A: The very best thing that’s happened from COVID personally is just the extra family time that we’ve gotten. My daughter, who’s a freshman in college, she’s home and is taking a gap year, and the four of us, because I have two kids, the four of us have dinner every single night and there’s just a level of closeness and connection and fun that we’ve had being together that you just wouldn’t get outside of these times.

Workwise, I think it’s changed the way we think about hiring. We always wanted to have a critical mass of people for people’s development, and I think being forced into working remotely has changed our thinking about how effectively people can work remotely if they’re willing to work the right hours and collaborate.

It also changes the way we think about meetings. In the past all the meetings have been located physically, and everyone who’s dialed in remotely is on a screen, but they’re off on the sides, a little hard to see them in conference rooms, and they just don’t get to participate the same way. When you are doing all your meetings virtually, everyone just gets a square.

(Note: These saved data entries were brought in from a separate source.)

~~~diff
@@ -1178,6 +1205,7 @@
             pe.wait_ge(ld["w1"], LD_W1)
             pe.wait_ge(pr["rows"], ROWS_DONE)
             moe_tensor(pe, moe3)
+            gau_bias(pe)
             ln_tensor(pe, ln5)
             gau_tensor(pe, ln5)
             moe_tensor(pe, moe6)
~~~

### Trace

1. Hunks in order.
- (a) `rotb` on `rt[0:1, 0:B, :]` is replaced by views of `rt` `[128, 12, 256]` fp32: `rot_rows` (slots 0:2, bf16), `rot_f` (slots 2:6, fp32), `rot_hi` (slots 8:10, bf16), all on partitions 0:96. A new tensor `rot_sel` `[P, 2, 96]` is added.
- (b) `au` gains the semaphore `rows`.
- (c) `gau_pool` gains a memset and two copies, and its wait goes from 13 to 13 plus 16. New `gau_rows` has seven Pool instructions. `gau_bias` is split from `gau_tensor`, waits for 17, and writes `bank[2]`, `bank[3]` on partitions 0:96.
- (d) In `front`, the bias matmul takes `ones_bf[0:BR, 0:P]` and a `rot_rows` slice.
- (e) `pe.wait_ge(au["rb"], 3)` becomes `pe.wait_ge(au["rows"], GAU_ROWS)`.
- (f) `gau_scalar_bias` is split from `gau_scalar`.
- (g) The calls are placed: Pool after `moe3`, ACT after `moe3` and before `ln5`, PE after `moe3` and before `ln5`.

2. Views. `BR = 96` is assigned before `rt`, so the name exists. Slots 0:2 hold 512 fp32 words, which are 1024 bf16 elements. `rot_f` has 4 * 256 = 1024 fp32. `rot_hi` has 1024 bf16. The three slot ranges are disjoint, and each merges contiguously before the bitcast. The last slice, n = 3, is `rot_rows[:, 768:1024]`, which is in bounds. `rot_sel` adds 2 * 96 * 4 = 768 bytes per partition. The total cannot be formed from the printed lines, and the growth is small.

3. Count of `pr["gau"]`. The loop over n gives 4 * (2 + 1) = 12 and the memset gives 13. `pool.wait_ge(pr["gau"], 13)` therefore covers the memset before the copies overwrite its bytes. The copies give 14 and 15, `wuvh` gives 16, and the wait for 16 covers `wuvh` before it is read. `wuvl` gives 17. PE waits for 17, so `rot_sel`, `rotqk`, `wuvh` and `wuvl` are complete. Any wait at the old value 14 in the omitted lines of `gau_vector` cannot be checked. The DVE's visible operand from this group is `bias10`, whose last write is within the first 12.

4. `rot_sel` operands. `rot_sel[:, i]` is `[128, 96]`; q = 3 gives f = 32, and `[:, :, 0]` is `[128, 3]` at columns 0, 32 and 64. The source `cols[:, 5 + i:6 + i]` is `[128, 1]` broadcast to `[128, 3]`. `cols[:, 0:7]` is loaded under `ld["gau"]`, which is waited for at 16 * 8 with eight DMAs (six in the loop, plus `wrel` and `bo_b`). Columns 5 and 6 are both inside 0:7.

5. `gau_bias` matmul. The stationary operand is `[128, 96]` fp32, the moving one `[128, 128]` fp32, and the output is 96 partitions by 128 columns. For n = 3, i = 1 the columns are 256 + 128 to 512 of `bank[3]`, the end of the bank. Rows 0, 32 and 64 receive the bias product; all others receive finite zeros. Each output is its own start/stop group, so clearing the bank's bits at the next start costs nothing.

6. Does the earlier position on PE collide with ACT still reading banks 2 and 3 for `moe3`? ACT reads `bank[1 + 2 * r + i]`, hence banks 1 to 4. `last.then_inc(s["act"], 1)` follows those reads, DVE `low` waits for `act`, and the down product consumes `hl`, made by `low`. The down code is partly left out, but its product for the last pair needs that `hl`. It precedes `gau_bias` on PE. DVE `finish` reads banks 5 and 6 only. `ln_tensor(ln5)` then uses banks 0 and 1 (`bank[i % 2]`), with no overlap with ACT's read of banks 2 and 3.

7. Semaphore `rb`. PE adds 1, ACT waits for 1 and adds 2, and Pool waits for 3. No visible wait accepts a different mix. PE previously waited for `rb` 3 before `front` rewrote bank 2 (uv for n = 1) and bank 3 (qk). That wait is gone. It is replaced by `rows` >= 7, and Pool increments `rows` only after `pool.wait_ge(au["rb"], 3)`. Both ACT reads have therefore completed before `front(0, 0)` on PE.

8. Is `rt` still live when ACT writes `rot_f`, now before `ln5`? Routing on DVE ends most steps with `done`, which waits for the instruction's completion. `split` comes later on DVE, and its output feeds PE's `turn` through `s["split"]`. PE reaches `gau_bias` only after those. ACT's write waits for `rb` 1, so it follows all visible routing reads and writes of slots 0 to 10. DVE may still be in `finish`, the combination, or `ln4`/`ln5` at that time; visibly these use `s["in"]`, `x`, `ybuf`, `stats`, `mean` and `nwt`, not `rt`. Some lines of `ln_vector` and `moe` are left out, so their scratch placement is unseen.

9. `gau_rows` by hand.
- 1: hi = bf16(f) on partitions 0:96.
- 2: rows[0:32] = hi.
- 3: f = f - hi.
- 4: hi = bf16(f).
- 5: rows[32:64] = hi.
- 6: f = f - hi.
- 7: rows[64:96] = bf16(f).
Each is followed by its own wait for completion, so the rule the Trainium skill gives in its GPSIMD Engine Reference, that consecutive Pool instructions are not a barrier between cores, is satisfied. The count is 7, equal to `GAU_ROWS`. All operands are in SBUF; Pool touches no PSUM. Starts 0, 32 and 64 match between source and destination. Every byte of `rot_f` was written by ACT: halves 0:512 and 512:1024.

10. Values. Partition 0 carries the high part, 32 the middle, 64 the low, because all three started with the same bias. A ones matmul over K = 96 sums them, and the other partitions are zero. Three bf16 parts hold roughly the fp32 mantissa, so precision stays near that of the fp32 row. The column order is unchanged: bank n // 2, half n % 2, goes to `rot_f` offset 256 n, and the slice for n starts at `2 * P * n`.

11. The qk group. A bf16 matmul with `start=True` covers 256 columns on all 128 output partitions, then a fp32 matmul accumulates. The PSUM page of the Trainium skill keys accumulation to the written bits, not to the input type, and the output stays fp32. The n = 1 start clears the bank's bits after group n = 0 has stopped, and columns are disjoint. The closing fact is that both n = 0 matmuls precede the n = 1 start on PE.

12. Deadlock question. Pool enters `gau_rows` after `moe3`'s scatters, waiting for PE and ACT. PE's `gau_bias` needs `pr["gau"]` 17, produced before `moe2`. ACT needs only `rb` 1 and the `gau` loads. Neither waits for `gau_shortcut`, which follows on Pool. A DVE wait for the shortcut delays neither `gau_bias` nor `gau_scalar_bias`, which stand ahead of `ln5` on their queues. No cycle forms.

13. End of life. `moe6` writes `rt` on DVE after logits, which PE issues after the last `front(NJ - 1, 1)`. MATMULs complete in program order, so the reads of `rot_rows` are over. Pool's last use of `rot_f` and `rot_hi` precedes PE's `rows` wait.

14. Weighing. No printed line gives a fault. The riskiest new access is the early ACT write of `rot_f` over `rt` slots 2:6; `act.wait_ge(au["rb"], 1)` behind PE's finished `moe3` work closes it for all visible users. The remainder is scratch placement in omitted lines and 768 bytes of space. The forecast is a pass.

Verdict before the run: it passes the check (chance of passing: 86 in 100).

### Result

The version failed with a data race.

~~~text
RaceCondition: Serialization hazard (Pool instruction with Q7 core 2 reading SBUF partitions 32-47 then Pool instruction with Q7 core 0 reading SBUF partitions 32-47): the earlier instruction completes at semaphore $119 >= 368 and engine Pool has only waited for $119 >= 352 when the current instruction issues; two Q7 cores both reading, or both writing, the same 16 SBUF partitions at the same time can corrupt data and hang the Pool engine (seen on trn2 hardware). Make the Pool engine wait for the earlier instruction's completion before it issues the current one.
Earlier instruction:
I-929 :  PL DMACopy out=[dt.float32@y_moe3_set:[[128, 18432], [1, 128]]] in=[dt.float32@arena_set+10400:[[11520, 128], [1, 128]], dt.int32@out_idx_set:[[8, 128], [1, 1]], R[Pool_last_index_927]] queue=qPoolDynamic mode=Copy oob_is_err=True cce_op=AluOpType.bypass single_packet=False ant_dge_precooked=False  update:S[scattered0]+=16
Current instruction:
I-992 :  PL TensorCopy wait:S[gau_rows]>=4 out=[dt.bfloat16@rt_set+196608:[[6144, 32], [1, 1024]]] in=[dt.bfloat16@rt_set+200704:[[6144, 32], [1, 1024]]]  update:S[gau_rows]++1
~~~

That has really leveled the playing field, and we’ve gotten involvement and engagement and contribution from so many more people that we’ve learned from, that I think that there’s a piece that I think we’re going to capture forever in what we do, even when people are back in the office a different way.

Q: What are the biggest challenges of the current office and work situation?

A: One of the biggest challenges that we’ve really had to grapple with is it’s harder to invent virtually. I think that a lot of invention is messy, and you go down a lot of dark paths and a lot of dead ends, and that’s just part of inventing. And when you’re virtual, the technology is so much better than before, but it’s still such that when two people speak at the same time, it kind of cancels the voice out, so people don’t do it. So people talk for a longer period of time and people don’t feel as comfortable challenging one another, and they don’t riff on what each other were saying and challenge the same way.

So as leaders, you’ve got to recognize that and find ways to really provoke the type of challenge and debate and disagreement that might not naturally happen when everybody’s virtual, and you just have to think about invention differently. I think the team’s done a really good job of it, but every day, we’re learning new things about how to operate virtually at scale. But it takes a lot of work. It’s different from when you’re in the office.